Jefferson Leigh (Wm S. Hart) est joueur professionnel dans une petite ville de l'ouest. L'arrivée de sa jeune soeur Alice (Mildred Harris) qui est gravement malade va modifier le cours de son destin. Il part avec elle vers les hauts plateaux suivant les recommandations du médecin. Là Jefferson est confronté à la belle Coralie Mendoza (Alma Rubens) qui fait tout pour le séduire, en vain. Il provoque sa jalousie qui va avoir de terribles conséquences...

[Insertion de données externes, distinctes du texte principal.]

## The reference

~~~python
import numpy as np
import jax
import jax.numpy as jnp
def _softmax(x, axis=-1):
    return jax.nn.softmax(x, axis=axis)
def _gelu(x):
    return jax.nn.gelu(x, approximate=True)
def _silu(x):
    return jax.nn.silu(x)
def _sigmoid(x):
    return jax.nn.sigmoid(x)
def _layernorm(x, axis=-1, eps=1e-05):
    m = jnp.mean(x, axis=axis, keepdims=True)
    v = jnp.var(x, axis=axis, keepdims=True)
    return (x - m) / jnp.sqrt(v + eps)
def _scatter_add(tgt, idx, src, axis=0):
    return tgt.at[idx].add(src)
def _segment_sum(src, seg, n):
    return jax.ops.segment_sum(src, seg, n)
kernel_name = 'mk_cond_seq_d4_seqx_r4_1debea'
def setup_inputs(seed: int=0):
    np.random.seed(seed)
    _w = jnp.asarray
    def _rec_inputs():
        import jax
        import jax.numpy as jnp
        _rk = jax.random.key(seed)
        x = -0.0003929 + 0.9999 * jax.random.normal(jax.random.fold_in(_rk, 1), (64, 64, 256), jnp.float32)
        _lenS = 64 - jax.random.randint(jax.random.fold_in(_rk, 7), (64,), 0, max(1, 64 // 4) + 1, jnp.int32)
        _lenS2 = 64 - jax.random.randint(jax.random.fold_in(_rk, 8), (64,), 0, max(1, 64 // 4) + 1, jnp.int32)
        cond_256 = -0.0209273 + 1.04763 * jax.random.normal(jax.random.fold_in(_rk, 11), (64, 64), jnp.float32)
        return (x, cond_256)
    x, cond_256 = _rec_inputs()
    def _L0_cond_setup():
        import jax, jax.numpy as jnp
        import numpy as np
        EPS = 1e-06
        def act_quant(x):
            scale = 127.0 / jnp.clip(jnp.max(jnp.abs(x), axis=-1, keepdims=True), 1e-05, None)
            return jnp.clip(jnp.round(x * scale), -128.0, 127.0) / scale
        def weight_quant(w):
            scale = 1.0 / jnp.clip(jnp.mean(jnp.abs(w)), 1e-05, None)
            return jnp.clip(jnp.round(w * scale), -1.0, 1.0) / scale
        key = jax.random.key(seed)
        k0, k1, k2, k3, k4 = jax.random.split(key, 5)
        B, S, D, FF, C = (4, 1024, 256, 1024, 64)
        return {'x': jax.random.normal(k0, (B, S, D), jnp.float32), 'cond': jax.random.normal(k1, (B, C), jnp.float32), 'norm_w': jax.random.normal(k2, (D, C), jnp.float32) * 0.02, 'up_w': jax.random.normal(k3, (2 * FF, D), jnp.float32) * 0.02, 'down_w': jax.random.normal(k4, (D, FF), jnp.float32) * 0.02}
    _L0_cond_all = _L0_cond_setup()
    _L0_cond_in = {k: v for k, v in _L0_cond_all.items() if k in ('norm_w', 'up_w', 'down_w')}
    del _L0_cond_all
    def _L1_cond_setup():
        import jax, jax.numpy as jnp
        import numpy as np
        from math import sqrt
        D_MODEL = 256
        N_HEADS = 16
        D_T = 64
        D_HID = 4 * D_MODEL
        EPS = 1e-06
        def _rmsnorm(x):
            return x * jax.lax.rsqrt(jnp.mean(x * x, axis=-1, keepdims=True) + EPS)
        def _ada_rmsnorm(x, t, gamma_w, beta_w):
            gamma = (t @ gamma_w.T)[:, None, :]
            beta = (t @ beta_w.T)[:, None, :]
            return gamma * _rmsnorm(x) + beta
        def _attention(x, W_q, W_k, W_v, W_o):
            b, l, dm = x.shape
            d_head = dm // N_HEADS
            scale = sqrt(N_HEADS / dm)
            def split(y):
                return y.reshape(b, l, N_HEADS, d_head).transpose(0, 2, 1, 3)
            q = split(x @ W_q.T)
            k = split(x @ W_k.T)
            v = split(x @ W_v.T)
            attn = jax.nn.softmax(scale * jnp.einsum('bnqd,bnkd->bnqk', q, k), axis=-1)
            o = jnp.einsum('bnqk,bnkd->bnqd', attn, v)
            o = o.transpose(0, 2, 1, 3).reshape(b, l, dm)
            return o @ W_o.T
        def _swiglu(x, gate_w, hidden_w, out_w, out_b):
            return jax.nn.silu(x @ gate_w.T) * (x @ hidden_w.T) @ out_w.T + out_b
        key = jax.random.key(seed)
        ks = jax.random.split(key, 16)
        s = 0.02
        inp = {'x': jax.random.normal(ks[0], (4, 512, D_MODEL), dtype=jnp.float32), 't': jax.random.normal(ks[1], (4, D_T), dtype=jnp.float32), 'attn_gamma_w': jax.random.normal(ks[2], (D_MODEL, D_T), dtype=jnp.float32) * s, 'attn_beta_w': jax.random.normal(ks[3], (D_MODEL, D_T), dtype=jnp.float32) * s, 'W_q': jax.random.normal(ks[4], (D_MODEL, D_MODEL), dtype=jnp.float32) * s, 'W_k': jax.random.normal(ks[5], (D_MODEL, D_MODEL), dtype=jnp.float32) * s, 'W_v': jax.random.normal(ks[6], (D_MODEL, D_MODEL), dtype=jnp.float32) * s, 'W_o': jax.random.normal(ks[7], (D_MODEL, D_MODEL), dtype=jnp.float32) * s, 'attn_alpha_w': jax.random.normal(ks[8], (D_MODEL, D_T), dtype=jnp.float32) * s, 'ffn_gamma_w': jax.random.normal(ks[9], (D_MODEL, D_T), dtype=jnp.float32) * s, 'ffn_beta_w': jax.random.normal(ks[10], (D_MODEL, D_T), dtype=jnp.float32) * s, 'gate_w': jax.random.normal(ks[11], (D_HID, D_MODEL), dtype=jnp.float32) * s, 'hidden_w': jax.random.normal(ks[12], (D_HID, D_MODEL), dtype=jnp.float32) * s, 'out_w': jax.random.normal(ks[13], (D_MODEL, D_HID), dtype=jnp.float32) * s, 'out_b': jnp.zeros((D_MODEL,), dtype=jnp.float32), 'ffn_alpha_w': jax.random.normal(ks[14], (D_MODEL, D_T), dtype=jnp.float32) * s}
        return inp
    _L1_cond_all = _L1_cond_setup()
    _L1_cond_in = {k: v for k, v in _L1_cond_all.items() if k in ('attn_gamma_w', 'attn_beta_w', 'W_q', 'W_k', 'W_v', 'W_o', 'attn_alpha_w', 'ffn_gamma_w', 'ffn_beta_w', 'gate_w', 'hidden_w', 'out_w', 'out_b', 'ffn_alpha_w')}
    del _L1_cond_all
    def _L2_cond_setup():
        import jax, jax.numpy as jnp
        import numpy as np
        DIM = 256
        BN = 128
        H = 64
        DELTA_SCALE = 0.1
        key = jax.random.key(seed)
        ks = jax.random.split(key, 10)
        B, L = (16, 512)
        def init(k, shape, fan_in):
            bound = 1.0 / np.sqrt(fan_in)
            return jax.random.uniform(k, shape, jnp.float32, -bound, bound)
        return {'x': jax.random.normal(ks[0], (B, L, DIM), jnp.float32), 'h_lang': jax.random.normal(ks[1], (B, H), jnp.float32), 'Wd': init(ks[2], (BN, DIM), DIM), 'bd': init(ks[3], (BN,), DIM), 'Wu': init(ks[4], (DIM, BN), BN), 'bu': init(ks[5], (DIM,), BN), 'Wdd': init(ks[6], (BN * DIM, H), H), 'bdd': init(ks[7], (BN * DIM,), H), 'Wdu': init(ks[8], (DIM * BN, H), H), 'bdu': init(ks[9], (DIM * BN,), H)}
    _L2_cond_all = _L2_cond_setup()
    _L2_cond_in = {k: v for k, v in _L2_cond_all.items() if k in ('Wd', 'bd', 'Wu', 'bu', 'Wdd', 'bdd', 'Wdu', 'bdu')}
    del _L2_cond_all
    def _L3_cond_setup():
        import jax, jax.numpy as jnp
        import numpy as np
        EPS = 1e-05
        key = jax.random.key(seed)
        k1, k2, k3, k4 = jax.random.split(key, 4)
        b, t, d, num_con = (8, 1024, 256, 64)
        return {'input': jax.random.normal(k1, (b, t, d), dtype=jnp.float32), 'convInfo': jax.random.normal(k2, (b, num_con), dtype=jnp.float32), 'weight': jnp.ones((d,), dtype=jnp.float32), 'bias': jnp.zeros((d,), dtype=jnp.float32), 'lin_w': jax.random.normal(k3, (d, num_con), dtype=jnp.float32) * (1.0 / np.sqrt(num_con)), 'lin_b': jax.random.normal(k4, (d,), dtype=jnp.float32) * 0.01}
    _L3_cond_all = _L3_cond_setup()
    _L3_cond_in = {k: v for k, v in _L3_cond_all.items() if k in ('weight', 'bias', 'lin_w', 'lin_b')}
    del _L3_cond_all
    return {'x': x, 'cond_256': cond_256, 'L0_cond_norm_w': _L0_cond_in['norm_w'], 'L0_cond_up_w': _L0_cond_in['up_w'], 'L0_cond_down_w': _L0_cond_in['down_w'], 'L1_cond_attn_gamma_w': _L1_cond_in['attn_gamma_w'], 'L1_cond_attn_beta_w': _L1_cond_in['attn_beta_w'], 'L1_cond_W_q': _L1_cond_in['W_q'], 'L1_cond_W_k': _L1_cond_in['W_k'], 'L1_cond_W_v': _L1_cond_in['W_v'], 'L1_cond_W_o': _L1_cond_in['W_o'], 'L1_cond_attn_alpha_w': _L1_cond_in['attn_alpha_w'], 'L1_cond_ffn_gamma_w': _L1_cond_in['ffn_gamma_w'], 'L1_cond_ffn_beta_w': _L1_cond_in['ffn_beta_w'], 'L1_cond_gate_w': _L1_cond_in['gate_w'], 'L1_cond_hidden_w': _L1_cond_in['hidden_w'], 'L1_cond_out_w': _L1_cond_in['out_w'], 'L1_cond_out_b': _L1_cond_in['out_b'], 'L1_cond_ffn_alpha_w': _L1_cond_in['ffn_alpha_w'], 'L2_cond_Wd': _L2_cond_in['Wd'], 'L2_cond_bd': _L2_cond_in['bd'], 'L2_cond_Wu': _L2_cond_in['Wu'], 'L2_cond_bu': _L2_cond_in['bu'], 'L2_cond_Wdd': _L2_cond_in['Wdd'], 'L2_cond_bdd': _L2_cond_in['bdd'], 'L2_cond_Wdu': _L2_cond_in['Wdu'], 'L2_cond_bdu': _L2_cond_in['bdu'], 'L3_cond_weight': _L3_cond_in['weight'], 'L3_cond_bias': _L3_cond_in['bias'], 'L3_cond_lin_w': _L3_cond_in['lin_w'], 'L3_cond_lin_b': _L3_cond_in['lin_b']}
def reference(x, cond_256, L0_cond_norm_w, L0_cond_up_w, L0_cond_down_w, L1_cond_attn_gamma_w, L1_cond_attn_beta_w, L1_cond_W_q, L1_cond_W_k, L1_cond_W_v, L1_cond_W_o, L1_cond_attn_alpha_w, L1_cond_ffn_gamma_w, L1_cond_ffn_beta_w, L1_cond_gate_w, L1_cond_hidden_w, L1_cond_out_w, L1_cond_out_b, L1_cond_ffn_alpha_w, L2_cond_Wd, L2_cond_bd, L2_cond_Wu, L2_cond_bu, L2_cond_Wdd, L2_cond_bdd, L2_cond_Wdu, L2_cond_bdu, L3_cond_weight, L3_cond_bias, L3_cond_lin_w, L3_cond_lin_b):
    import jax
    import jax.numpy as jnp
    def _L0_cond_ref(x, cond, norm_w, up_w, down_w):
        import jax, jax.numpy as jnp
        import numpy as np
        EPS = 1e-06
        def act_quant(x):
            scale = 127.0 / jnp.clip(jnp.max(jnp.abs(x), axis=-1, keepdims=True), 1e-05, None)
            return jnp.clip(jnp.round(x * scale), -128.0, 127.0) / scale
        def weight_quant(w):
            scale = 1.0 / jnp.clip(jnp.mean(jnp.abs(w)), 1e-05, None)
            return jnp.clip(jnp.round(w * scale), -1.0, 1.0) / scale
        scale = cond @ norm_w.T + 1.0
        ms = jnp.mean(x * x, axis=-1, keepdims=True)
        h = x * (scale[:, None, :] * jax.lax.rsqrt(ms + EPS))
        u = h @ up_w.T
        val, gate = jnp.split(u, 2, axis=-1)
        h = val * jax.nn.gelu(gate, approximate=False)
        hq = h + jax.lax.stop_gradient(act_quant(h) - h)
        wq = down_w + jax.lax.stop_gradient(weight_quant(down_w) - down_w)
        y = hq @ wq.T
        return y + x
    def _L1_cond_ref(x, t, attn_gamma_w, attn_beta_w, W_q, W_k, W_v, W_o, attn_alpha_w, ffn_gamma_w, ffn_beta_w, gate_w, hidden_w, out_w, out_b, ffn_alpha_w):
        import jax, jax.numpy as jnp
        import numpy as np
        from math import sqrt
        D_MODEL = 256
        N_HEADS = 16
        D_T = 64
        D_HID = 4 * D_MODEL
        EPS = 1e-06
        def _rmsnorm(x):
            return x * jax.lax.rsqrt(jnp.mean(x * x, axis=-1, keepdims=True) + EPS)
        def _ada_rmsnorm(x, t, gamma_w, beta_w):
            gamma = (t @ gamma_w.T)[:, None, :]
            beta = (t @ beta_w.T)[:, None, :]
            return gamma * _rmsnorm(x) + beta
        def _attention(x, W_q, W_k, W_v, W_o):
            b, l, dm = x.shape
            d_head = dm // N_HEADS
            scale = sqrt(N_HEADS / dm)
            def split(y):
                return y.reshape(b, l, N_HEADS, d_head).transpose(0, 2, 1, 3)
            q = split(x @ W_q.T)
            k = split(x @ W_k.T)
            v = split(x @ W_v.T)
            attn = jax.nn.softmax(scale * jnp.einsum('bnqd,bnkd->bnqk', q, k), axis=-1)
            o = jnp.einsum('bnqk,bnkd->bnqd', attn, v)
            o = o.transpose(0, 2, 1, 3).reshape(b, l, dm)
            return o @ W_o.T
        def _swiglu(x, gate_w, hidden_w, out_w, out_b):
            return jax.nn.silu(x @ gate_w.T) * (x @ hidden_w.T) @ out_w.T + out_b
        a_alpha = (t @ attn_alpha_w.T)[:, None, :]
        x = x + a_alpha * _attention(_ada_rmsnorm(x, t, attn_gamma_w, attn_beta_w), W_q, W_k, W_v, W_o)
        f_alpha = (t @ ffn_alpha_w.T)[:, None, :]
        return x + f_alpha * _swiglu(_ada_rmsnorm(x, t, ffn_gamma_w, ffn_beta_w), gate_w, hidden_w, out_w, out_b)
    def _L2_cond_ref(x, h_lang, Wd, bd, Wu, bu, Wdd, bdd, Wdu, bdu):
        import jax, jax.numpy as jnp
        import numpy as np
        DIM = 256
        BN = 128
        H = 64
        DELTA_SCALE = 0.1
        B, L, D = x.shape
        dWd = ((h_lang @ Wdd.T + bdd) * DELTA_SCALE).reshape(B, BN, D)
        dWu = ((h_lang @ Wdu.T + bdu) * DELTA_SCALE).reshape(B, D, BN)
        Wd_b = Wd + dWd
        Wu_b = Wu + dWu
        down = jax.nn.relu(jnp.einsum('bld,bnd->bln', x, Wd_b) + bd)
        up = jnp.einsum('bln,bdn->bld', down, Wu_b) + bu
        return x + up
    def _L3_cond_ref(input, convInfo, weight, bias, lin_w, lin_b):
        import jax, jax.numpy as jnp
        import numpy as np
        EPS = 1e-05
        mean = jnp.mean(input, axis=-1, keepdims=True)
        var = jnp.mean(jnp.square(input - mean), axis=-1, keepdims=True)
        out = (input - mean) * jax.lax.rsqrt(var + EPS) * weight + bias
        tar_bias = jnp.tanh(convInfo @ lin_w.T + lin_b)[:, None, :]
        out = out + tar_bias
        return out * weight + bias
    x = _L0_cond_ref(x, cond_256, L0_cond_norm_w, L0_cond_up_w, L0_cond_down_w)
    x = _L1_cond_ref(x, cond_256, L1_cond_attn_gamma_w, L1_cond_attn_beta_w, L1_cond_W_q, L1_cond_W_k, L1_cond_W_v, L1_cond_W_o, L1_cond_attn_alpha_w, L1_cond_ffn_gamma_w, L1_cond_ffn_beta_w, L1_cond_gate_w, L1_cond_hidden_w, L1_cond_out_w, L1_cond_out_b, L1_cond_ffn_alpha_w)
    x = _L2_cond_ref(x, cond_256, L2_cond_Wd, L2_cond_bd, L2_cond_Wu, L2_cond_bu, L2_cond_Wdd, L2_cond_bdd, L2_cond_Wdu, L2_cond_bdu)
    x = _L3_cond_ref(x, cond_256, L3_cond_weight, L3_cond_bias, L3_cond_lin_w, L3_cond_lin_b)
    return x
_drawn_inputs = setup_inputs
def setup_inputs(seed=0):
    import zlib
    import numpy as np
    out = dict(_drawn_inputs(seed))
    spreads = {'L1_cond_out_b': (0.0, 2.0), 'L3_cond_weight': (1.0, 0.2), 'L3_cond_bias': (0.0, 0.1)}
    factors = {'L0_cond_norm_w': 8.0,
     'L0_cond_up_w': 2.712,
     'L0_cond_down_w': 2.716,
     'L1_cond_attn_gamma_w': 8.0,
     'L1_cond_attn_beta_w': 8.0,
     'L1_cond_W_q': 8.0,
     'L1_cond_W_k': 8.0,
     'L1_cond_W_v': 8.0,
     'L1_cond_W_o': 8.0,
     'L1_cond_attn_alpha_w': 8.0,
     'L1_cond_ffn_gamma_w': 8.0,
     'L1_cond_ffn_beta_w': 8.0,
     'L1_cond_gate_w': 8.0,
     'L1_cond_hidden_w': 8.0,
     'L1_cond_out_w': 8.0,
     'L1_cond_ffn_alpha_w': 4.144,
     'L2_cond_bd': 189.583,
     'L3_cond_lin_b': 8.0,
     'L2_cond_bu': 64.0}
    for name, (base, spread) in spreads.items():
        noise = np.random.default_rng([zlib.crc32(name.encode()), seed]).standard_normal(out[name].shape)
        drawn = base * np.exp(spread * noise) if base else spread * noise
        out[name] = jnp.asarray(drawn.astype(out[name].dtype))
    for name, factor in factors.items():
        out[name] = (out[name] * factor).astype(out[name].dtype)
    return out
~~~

C'est maintenant mon cinquième film de (et avec) William S. Hart. Je suis maintenant une inconditionnelle de ce westerner qui sait comme personne créer une atmosphère et qui a une sens du récit extraordinaire. Il est rarement crédité au générique de ses films comme réalisateur, mais, c'est bien lui qui est derrière les manettes avec souvent un co-réalisateur comme L. Hillyer ou K. Baggot. (Quand le producteur T.H. Ince ne s'approprie pas indûment le crédit de réalisateur au générique !) Il travaille avec une équipe remarquable, le directeur de la photo, Joseph August et un scénariste formidable nommé C. Gardner Sullivan qui rédige aussi les intertitres avec grand talent. Dans ce film rare restauré par la cinémathèque, il est un homme déchu, un ancien gentleman Sudiste qui gagne sa vie en jouant au poker. L'arrivée de sa jeune soeur bouleverse son existence. On retrouve toujours ce thème de la rédemption dans tous ses films de cette époque, souvent par amour pour une femme. Mais, il ne sombre jamais dans le moralisme. Au contraire, il conserve une vision nette de l'Ouest sans chercher à le rendre plus sympathique. Le film a sans aucun doute été tourné dans les mêmes montagnes de Californie avec ses immenses séquoias que certains films de De Mille comme The Trail of the Lonesome Pine (1916) et A Romance of the Redwoods (1917) et il utilise habilement ces décors naturels avec ses forêts gigantesques et ses cabanes en rondins. Mais, c'est le personnage de Jefferson Leigh qui occupe l'écran. C'est un gentleman; il baise la main des dames dans les saloons les plus sordides comme si il était dans un salon d'une propriété de Virginie. Et pour sa soeur, il ira jusqu'à attaquer une diligence pour pouvoir lui payer un médecin, en vain. A ce moment-là, Leigh s'effondre en larmes près du corps d'Alice. Le film contient assez peu de chevauchées spectaculaires, mais, il y a une cascade formidable où Leigh glisse le long d'une pente sur son cheval blessé avec un réalisme typique de ces années-là. William S. Hart est un formidable comédien. A découvrir d'urgence!